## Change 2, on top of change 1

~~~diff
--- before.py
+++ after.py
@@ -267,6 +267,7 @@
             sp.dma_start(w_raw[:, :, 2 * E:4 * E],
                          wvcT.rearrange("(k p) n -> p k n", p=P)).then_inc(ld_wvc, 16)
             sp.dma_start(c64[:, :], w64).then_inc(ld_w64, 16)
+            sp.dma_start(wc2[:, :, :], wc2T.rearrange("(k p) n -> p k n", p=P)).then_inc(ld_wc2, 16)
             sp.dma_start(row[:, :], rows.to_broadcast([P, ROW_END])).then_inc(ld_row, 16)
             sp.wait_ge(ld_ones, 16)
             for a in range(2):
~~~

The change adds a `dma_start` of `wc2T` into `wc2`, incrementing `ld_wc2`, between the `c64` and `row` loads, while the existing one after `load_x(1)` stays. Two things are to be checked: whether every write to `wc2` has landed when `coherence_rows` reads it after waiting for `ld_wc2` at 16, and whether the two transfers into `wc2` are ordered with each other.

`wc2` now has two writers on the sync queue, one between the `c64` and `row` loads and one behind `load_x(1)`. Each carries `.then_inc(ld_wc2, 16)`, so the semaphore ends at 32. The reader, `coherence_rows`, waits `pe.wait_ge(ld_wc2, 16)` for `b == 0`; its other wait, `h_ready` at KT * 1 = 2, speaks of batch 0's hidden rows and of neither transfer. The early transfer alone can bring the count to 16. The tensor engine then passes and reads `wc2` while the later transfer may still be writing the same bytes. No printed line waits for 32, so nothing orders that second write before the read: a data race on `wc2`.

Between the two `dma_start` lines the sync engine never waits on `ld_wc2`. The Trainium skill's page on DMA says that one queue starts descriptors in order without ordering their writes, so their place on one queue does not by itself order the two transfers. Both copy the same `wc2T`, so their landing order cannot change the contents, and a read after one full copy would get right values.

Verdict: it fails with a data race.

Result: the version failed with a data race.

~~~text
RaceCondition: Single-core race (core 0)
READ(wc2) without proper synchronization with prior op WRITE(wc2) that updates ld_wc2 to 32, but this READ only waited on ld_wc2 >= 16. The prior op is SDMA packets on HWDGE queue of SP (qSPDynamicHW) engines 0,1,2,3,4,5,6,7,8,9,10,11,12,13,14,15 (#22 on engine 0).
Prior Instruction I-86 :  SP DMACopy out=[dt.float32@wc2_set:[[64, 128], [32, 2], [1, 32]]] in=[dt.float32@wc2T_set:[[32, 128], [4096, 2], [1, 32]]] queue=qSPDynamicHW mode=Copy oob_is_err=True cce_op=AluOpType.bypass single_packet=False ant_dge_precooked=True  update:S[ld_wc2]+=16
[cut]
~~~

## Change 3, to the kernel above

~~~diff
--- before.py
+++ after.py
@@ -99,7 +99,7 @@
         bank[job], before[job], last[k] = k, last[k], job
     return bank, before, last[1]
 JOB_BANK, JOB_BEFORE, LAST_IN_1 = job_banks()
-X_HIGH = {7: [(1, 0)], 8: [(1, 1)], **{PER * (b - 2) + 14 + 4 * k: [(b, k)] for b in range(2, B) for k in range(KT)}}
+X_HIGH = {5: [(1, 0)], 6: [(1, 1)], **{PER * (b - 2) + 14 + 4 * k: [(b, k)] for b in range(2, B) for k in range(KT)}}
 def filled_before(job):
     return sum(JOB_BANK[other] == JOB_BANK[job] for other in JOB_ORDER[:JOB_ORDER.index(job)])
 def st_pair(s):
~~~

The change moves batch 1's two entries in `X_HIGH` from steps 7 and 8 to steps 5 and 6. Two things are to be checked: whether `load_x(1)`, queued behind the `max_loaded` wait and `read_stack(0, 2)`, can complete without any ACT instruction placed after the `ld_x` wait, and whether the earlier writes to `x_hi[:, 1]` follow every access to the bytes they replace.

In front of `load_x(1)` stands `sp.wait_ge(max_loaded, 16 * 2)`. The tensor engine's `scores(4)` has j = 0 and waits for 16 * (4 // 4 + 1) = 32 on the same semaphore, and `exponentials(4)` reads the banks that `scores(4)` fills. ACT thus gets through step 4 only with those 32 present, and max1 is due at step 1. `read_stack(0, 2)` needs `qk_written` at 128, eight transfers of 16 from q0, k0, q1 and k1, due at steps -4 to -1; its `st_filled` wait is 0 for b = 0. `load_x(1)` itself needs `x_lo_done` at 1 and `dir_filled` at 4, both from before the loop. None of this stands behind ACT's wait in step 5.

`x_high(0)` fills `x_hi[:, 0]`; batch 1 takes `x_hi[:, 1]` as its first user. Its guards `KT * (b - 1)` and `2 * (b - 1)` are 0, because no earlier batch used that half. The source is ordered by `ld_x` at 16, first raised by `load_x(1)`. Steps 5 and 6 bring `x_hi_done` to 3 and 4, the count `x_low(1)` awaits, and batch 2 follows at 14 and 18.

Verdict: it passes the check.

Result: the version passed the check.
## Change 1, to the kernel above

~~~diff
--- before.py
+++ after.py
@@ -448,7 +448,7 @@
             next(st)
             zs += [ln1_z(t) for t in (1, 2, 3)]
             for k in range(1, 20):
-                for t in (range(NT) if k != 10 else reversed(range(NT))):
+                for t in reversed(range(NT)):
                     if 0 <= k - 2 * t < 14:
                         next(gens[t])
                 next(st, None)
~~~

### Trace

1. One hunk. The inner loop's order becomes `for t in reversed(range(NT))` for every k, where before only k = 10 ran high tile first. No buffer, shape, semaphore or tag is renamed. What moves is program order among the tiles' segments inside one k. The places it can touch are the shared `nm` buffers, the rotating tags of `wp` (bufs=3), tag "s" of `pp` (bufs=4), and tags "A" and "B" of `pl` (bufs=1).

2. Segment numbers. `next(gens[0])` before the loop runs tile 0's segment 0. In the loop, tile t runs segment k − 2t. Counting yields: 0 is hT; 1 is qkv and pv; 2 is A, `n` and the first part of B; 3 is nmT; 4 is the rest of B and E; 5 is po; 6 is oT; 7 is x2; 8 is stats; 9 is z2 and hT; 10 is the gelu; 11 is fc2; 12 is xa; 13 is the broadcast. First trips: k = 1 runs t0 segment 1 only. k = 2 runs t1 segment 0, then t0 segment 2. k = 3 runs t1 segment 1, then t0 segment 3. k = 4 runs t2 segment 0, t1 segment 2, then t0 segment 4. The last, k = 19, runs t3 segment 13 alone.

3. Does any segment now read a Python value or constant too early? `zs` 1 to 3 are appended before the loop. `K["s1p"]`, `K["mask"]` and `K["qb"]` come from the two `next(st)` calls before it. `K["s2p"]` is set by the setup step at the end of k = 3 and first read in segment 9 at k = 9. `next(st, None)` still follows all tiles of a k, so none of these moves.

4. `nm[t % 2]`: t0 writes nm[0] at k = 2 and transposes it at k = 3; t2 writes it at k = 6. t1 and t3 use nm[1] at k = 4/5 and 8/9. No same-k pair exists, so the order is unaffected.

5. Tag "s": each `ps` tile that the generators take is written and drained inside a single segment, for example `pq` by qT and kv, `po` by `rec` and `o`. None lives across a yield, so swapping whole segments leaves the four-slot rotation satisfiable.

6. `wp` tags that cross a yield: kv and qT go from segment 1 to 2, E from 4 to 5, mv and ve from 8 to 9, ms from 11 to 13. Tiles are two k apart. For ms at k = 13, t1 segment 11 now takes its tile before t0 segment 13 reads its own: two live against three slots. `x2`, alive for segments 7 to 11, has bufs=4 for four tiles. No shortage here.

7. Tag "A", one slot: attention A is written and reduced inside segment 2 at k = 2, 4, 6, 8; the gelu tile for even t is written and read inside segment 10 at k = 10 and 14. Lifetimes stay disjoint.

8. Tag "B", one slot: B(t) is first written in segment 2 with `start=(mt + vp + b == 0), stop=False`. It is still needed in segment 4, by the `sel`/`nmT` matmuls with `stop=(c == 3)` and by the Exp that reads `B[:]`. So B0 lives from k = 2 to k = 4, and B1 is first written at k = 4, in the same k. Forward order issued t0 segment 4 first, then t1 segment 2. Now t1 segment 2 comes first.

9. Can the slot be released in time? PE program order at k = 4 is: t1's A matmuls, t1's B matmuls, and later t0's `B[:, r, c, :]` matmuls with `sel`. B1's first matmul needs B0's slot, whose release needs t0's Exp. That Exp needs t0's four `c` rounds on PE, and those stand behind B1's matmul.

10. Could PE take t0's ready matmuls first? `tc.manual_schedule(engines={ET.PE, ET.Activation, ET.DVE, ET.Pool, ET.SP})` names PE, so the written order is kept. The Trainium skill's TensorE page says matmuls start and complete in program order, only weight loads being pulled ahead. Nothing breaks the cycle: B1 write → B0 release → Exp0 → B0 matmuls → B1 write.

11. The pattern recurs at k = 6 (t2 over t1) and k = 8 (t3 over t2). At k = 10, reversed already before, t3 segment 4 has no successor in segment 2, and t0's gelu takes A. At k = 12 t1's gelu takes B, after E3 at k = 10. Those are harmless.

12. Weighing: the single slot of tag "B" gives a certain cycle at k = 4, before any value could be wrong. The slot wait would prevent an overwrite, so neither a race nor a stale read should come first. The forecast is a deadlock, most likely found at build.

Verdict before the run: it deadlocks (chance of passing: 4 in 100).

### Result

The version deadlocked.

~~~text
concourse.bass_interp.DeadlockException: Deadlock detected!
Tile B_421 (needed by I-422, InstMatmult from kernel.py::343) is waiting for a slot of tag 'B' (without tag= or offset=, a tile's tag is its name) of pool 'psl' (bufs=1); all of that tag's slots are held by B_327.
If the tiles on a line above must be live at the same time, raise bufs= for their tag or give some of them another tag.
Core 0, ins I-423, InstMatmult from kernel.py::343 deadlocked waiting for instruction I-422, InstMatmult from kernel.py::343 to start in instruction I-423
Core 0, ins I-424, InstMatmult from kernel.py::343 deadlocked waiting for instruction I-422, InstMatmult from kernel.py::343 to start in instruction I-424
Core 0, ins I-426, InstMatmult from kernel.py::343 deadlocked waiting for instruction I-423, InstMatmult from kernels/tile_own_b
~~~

= = =

Copy, exactly and only, the lines above that begin with the one containing "sp.dma_start(w_raw[:, :, 2" and finish with the one containing "The change adds".

             sp.dma_start(w_raw[:, :, 2 * E:4 * E],
                          wvcT.rearrange("(k p) n -> p k n", p=P)).then_inc(ld_wvc, 16)
             sp.dma_start(c64[:, :], w64).then_inc(ld_w64, 16)
+            sp.dma_start(wc2[:, :, :], wc2T.rearrange("(k p) n -> p k n", p=P)).then_inc(ld_wc2, 16)
             sp.dma_start(row[:, :], rows.to_broadcast([P, ROW_END])).then_inc(ld_row, 16)
             sp.wait_ge(ld_ones, 16)
             for a in range(2):
~~~

The change adds a `dma_start` of `wc2T` into `wc2`, incrementing `ld_wc2`, between the `c64` and `row` loads, while the existing one after `load_x(1)` stays. Two things are to be checked: whether every write to `wc2` has landed when `coherence_rows` reads it after waiting for `ld_wc2` at 16, and whether the two transfers into `wc2` are ordered with each other.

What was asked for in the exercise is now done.